Nouveau siège de JTI : la Genève internationale défigurée

Cet immeuble-miroir-aux-alouettes ne pourra pas occulter longtemps la triste réalité de l’entreprise qu’il abrite, dont les produits tuent chaque année plus de 450'000 personnes dans le monde, soit deux fois le nombre de victimes provoquées par les bombardements atomiques d’Hiroshima et Nagasaki !
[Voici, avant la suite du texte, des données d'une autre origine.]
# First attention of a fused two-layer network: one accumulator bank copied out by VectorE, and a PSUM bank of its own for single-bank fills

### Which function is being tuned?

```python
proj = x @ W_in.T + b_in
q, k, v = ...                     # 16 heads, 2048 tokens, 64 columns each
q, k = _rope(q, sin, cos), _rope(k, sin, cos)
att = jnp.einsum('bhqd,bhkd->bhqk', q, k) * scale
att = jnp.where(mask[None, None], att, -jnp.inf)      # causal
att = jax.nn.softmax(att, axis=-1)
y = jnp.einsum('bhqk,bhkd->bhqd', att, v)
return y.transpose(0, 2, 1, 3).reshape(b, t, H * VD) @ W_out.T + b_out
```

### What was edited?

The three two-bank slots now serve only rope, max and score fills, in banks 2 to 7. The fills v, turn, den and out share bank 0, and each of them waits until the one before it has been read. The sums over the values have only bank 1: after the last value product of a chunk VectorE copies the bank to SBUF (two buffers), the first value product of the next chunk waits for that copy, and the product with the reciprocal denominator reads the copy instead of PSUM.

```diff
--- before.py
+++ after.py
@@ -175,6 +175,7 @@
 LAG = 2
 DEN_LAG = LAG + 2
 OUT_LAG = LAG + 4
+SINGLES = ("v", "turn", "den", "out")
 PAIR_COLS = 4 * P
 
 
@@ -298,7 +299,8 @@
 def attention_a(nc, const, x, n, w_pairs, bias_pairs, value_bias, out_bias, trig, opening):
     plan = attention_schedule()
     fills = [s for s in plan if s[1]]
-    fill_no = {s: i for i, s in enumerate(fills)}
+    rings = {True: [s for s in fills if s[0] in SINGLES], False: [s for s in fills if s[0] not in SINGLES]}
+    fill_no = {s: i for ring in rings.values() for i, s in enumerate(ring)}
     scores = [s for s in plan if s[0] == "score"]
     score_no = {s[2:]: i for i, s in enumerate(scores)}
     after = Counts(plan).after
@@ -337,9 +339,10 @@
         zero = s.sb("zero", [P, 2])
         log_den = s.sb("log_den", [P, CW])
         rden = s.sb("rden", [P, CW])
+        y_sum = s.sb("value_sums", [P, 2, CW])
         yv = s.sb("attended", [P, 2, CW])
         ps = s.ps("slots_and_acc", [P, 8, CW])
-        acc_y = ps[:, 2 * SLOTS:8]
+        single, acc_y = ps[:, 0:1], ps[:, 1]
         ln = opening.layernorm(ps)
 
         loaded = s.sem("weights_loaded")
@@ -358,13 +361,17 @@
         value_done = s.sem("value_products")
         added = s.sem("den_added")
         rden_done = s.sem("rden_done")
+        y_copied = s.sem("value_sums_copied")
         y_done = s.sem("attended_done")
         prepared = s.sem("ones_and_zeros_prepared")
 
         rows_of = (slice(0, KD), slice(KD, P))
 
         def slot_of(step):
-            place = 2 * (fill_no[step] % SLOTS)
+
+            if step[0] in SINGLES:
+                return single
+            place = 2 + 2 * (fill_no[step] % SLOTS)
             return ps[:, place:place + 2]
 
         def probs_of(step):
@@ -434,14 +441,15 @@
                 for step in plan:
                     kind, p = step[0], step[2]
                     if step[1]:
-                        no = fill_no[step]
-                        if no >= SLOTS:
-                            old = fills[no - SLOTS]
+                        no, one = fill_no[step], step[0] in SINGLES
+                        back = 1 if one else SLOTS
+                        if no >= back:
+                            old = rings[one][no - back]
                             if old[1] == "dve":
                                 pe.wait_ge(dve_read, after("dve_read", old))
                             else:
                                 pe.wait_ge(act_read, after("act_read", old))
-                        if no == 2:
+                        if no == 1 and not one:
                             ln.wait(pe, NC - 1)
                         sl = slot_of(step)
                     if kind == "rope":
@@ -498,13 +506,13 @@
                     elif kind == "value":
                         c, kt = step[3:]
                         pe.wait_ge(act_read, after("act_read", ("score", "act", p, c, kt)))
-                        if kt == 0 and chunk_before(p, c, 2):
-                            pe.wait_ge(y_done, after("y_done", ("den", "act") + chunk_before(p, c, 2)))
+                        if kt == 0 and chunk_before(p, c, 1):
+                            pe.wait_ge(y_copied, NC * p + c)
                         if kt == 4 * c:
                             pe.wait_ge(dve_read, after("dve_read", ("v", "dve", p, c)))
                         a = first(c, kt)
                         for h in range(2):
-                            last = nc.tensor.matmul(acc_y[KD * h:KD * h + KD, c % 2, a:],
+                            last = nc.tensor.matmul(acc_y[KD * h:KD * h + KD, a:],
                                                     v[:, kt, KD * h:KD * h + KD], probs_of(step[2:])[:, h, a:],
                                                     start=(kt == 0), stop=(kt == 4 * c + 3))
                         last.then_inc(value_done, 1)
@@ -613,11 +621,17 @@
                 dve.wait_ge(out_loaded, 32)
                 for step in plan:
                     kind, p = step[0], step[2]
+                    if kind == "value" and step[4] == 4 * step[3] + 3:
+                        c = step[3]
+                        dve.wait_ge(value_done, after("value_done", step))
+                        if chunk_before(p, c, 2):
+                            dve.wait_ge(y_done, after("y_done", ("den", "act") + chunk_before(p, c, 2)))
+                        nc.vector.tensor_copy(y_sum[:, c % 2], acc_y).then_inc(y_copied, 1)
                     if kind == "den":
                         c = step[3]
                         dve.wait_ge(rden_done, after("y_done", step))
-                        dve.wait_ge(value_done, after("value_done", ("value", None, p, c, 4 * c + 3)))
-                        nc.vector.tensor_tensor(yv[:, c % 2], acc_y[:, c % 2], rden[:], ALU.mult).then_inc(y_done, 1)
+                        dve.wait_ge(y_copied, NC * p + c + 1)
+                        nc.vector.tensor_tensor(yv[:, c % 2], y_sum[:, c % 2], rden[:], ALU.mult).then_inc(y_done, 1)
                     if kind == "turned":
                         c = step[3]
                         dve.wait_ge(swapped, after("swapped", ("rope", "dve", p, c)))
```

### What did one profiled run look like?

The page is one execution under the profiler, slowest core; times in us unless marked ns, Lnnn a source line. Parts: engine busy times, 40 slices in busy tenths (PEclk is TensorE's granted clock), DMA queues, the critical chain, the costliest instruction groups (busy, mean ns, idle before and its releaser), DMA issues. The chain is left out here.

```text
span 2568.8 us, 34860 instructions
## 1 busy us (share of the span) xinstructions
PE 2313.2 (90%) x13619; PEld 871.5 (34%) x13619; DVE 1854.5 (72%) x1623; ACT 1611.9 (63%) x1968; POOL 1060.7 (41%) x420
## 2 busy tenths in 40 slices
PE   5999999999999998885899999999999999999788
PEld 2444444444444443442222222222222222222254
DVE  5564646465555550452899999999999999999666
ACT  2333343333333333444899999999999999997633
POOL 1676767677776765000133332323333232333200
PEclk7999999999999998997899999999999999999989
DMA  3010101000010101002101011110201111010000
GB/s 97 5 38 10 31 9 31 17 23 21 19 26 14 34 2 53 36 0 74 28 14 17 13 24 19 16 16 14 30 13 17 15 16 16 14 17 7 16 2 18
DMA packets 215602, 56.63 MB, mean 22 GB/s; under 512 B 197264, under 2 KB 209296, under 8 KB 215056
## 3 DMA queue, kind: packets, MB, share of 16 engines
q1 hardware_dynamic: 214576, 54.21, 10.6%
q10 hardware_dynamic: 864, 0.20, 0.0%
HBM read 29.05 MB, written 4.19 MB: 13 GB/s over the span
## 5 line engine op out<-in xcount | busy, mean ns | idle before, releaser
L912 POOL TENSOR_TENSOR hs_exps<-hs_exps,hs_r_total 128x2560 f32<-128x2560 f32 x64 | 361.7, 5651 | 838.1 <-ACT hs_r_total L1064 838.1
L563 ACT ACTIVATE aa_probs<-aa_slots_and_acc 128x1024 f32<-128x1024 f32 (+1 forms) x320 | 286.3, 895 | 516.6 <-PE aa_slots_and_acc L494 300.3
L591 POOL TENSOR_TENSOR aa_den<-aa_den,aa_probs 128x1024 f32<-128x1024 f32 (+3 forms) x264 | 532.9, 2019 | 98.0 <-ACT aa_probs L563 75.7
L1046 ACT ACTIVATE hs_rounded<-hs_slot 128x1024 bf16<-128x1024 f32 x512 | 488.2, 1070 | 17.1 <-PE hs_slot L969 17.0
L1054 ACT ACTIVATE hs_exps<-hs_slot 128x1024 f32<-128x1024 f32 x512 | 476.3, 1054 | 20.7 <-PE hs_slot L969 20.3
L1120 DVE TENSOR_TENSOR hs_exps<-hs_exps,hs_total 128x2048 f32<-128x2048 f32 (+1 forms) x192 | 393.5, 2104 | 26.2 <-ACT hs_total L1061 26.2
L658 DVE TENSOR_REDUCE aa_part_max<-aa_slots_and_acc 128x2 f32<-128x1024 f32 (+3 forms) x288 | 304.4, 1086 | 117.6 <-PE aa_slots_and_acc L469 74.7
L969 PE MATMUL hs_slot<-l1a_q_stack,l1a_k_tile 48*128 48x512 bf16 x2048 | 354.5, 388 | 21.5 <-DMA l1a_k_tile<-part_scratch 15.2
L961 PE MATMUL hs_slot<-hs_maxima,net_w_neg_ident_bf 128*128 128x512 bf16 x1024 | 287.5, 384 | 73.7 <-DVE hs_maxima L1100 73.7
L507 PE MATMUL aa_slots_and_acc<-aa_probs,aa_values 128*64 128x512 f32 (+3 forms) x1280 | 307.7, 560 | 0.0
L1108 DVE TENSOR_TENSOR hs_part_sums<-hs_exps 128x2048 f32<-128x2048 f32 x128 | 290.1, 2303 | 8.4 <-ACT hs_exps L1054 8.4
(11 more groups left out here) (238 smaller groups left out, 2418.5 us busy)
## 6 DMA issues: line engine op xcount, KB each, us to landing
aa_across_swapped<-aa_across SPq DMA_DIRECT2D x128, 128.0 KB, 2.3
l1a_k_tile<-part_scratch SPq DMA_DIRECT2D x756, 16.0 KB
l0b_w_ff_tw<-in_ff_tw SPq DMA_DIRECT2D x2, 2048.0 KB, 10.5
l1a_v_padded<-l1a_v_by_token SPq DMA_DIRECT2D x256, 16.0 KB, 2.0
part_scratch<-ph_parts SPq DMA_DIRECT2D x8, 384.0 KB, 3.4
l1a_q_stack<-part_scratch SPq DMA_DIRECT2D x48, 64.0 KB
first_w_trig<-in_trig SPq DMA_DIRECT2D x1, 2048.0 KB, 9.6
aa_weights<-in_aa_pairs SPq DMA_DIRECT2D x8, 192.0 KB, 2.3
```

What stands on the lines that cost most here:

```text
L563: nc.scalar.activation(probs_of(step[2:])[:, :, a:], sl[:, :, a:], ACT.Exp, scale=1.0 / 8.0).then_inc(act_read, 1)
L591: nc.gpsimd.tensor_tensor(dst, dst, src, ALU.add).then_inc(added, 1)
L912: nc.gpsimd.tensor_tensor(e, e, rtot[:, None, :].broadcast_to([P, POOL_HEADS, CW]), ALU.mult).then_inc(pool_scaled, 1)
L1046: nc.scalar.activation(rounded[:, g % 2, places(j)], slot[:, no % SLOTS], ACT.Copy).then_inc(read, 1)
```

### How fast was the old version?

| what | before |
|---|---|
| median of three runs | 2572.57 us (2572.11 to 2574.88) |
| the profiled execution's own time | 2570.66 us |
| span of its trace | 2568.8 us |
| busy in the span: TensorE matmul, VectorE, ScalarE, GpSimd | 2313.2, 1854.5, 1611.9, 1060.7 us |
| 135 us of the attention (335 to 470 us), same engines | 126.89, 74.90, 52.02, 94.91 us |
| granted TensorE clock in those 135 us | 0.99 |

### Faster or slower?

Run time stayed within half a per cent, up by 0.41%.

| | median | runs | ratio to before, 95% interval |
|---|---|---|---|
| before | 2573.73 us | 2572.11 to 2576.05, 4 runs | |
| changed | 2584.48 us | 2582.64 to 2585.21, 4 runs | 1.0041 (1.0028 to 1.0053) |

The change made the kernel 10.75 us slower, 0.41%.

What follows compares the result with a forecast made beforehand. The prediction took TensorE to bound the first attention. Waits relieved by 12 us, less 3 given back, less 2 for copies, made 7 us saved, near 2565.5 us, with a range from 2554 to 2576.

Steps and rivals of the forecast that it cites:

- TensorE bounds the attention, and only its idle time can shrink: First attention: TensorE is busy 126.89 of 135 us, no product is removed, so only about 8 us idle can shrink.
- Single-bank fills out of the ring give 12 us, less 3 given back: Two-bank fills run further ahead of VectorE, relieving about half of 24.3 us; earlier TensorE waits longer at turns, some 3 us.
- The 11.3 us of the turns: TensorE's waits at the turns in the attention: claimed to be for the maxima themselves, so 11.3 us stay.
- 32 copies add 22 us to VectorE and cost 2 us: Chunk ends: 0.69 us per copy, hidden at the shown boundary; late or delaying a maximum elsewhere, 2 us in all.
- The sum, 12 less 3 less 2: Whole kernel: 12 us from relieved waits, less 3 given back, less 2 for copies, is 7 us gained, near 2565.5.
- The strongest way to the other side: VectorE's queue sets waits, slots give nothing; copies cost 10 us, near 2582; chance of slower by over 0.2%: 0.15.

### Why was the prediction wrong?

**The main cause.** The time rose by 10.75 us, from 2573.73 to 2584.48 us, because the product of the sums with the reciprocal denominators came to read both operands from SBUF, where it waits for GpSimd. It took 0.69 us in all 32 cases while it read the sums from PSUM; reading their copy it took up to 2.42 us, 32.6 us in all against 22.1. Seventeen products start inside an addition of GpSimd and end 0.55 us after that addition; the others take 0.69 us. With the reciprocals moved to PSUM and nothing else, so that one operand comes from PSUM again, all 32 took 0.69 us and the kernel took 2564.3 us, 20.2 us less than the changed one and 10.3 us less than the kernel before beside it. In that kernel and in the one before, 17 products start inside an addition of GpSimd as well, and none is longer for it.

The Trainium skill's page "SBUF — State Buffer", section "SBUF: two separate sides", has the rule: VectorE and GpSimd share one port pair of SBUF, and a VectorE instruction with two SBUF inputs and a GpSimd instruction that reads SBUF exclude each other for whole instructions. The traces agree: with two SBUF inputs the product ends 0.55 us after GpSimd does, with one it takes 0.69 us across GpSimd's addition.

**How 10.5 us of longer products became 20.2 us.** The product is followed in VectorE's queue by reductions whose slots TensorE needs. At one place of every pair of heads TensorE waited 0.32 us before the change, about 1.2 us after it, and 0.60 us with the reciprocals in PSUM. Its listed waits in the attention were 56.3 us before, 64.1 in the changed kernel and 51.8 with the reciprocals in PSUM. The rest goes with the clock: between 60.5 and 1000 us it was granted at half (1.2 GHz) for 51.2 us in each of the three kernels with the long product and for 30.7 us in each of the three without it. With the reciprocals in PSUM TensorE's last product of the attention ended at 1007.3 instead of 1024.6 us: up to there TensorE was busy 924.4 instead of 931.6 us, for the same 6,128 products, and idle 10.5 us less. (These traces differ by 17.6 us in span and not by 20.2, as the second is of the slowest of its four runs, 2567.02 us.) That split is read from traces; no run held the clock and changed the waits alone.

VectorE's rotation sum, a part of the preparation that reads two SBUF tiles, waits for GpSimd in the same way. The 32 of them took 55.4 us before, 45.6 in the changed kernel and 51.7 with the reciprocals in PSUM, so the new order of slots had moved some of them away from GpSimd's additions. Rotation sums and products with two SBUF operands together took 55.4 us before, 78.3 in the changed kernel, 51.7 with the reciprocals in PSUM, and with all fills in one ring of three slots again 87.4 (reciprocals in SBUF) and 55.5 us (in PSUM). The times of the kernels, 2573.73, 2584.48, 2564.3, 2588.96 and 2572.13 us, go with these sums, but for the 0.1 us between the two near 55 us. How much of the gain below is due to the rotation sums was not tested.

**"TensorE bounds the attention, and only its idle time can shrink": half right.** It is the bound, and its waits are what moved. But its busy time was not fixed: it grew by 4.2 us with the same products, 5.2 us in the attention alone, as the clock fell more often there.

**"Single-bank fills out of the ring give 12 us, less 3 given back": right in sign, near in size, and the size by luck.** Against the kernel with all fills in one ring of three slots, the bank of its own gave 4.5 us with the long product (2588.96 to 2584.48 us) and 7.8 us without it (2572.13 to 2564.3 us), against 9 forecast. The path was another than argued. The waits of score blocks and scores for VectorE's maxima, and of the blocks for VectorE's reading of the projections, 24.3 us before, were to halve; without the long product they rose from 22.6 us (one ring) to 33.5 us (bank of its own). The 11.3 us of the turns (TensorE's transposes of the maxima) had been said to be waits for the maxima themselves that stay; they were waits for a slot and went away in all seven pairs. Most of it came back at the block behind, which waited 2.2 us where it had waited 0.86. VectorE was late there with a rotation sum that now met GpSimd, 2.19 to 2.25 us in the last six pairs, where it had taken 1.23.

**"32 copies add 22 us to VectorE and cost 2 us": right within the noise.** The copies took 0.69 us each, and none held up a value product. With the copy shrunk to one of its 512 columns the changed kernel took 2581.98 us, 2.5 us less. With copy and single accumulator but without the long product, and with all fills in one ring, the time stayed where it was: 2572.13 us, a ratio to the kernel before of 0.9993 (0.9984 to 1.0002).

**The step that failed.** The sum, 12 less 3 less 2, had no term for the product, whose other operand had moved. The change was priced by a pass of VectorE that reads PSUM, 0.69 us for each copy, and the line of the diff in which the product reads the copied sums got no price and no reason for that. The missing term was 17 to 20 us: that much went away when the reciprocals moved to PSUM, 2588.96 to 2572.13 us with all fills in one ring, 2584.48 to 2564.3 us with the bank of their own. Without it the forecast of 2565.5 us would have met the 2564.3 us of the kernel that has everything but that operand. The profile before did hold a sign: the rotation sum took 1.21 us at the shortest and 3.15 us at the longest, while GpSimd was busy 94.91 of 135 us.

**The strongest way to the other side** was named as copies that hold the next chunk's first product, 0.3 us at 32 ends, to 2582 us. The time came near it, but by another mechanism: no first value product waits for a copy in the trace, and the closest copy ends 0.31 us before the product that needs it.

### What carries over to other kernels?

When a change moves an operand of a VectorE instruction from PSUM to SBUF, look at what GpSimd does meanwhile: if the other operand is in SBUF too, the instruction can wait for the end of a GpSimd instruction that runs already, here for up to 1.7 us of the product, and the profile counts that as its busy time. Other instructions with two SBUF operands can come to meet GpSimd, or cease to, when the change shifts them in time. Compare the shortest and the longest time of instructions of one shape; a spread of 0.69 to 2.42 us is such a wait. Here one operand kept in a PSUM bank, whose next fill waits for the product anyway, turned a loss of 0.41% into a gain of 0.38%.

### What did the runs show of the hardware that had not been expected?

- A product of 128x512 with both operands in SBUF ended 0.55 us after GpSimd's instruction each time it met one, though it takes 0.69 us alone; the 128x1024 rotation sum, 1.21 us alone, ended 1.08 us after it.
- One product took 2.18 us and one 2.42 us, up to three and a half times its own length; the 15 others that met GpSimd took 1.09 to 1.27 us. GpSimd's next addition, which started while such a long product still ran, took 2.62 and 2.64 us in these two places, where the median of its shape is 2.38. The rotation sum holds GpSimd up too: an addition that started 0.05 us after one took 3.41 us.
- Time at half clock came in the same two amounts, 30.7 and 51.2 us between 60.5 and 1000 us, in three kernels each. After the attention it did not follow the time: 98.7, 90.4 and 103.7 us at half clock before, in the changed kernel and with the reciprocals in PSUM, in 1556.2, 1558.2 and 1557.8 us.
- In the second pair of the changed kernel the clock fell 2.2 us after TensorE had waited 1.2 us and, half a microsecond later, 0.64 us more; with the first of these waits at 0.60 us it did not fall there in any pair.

Note d'OxyRomandie : Dans son édition du mercredi 11 novembre, la Tribune de Genève a publié notre tribune traitant de l'inauguration du nouveau siège de la multinationale du tabac Japan Tobacco International (JTI) sous le titre « Un immeuble vitrine à la gloire du tabac », ce dont nous lui sommes reconnaissant, mais après l'avoir quelque peu aseptisé. Nous reproduisons ci-dessous la version originale, non édulcorée, de notre texte, telle que nous l'avons soumis à la rédaction du quotidien genevois.

 

 

La Genève internationale défigurée

Ne nous leurrons pas : le siège de Japan Tobacco International (JTI) récemment inauguré en grande pompe par les autorités genevoises n’est pas un « nouveau joyau pour la Genève internationale » comme le titrait la Tribune de Genève dans son supplément ImmoPlus du samedi 31 octobre, loin s’en faut.

Ce nouvel édifice se situe au cœur du quartier des organisations internationales, sur une parcelle appartenant à l’État de Genève, que l’exécutif du canton a cédé à JTI avec complaisance, passant outre la désapprobation du département fédéral des affaires étrangères, pour qui cette installation était contraire à la vocation de la Genève internationale, tournée vers l’humanitaire, les droits humains, la paix et la santé publique.

La préoccupation de Berne se justifiait parfaitement. Le nouveau siège de JTI ternit irrémédiablement l’image de la Genève internationale. Son luxe tapageur et son architecture bling-bling n’ont pour finalité que de créer une vitrine publicitaire à la compagnie de tabac et à ses produits. Cependant, cet immeuble-miroir-aux-alouettes ne pourra pas occulter longtemps la triste réalité de l’entreprise qu’il abrite, dont les produits tuent chaque année plus de 450'000 personnes dans le monde, soit deux fois le nombre de victimes provoquées par les bombardements atomiques d’Hiroshima et Nagasaki !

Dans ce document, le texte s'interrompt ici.